The latest poll of Afghan opinion by ABC News, the BBC, and ARD of Germany — their fifth since 2005 — contains both good news and bad. Naturally the BBC account accentuates the negative: “People in Afghanistan have far less confidence in the direction their country is taking than four years ago, a new BBC/ABC opinion poll suggests.” But dig a little deeper in the full poll results and you find that, while more Afghans than ever before think their country is headed in the “wrong direction” (38 percent, up from 24 percent in 2007), due primarily to lack of security, only 4 percent would like to be ruled by the Taliban; 82 percent prefer the current government. Hamid Karzai’s popularity rating has slipped; today he is rated as “excellent” by only 16 percent, down from 26 percent in 2007 and a whopping 45 percent in 2005. But if you combine the number who still rate him as an “excellent,” “good,” or “fair” leader, you still get to 81 percent of the population; only 18 percent describe him as a “poor” president.
Moreover, while support for the U.S. has fallen, largely, I suspect, because U.S. troops haven’t delivered security for most people, 63 percent still support the presence of U.S. troops (36 percent oppose), and 69 percent think the U.S.-led overthrow of the Taliban in 2001 was a good thing. By contrast, Taliban fighters are supported by just 8 percent of the population and opposed by 90 percent. Moreover, when asked who is to blame for the violence occurring in their country, only 18 percent blame the U.S.; 49 percent blame the Taliban or foreign jihadists.

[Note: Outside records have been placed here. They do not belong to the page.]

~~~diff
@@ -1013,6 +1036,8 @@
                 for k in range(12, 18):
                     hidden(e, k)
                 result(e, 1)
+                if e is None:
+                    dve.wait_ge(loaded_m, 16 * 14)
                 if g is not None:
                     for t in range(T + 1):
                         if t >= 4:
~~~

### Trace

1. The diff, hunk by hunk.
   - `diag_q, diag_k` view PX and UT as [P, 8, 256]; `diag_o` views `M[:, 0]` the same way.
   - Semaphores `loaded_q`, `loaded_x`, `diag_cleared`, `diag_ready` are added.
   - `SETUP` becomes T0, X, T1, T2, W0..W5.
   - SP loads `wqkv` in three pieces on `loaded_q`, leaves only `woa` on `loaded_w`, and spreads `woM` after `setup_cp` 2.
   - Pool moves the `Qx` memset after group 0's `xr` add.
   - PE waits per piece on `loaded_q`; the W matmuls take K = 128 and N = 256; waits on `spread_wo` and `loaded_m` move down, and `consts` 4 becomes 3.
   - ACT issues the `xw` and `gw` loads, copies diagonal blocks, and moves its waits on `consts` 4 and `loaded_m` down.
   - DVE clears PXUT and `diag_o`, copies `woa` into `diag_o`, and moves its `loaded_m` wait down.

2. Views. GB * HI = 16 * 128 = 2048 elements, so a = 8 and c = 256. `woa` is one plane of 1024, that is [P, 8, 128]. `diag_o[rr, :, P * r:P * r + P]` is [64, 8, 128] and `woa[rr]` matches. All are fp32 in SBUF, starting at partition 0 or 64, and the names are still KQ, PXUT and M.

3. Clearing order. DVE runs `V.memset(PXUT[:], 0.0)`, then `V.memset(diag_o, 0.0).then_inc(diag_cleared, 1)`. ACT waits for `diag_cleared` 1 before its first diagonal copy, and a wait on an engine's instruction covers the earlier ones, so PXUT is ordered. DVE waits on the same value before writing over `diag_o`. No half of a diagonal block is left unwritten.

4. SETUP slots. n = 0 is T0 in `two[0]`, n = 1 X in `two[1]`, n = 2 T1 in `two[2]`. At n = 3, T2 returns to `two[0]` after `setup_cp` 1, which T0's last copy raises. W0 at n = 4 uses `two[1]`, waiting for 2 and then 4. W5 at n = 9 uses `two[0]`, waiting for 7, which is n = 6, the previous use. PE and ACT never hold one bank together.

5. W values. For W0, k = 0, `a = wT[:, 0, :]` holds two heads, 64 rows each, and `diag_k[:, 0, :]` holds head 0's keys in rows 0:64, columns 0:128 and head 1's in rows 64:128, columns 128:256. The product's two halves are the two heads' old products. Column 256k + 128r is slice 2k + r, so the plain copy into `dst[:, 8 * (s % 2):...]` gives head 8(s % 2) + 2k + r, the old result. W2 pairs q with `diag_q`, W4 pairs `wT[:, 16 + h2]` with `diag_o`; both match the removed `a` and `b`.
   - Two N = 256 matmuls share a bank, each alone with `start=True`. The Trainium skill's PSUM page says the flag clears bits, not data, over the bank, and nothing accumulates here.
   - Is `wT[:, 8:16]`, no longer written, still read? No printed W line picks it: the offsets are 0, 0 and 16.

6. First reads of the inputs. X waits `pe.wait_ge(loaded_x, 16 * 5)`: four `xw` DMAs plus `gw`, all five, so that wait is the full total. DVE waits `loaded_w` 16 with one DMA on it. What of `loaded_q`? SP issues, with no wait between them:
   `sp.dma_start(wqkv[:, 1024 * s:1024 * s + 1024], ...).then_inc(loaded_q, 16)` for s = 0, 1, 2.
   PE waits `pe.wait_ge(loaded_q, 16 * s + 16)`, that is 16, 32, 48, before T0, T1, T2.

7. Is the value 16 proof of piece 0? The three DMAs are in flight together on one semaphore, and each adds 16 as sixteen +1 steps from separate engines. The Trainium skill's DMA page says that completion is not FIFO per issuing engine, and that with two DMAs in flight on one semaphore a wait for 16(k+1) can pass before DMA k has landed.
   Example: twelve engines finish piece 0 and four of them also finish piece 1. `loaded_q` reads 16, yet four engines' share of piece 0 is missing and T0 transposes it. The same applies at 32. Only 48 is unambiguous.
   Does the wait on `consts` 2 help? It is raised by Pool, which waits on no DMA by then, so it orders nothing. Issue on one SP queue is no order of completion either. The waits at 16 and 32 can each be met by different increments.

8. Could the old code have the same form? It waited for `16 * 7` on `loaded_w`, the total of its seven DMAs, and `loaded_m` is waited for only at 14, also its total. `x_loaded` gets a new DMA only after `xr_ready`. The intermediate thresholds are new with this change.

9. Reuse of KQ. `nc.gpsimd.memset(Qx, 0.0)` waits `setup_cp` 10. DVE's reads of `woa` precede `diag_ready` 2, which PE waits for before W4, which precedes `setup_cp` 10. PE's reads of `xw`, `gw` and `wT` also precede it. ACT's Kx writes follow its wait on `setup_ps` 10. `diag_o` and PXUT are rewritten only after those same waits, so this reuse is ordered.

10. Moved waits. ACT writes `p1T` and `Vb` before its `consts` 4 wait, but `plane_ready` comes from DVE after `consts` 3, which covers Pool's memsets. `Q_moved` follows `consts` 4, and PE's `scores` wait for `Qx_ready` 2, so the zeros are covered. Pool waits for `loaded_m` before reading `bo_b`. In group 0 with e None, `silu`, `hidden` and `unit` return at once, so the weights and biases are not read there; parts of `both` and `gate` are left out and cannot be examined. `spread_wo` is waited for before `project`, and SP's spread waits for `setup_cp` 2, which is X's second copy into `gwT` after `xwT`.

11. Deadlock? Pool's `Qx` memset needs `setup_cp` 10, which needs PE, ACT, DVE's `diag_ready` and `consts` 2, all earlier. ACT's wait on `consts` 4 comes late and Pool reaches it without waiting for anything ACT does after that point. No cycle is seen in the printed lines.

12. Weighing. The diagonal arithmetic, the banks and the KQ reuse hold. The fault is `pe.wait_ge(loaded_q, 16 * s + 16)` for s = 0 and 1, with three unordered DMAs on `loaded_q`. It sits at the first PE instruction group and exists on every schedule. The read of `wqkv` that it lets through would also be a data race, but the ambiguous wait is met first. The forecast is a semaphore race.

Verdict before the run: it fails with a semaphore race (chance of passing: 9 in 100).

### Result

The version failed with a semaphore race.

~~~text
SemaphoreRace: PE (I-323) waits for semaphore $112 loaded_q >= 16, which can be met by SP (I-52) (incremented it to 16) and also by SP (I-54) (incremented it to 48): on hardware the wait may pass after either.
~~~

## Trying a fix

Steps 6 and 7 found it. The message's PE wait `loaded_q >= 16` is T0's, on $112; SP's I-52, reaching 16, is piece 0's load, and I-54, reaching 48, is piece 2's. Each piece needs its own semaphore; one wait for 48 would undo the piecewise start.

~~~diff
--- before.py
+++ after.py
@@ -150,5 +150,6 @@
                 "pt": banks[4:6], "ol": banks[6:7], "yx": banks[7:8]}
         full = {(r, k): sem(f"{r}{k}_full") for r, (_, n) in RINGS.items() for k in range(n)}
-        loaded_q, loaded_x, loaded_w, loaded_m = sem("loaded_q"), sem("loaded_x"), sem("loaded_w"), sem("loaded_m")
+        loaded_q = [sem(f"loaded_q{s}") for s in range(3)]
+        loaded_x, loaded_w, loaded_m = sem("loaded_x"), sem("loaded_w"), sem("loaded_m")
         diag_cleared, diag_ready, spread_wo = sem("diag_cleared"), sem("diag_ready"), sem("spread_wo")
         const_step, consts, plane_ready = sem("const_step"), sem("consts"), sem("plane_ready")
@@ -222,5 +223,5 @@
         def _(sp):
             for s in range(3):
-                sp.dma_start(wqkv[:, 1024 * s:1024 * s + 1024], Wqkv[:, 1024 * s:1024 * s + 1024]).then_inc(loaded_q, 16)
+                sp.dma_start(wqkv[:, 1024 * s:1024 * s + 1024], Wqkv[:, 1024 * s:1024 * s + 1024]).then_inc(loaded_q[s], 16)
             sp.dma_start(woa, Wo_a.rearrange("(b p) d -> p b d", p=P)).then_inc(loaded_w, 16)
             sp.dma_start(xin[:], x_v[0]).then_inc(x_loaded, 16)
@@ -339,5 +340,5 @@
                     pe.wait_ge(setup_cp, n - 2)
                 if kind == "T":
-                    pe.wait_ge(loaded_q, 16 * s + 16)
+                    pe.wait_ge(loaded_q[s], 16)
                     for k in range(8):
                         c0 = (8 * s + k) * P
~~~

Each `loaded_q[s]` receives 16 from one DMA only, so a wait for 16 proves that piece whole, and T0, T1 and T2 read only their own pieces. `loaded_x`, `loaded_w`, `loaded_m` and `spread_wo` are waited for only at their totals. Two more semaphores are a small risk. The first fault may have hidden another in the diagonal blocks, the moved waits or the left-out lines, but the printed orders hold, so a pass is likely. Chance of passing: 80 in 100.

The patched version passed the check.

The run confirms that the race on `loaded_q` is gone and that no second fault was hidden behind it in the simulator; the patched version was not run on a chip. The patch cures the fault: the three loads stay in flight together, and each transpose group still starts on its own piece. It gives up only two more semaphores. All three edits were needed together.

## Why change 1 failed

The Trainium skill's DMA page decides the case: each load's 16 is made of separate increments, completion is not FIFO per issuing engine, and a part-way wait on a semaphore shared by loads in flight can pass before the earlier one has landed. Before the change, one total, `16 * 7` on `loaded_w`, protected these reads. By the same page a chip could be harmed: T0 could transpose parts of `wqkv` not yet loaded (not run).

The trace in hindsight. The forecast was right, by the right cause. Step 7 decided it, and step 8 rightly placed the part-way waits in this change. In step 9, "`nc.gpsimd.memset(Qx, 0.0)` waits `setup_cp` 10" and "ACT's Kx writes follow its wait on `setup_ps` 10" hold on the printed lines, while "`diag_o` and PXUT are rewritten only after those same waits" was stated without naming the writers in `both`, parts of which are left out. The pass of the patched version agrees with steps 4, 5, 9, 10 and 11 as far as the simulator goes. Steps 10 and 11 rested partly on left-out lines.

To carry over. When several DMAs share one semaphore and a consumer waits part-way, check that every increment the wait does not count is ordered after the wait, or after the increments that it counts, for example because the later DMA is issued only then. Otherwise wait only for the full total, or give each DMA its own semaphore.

In short, this polls suggests that, though the U.S. has its work cut out for it in Afghanistan, there is a considerable base of public support that our troops can tap into — and more important, public revulsion against the enemy they are fighting, the Taliban. The Russians in the 1980s had nowhere near this level of support. If NATO forces do a better job of beating back the Taliban, expect their support to go from merely high, which it is today, back to the stellar levels recorded in 2005, when 68 percent gave the U.S. forces good or excellent marks for their job performance (now down to 32 percent).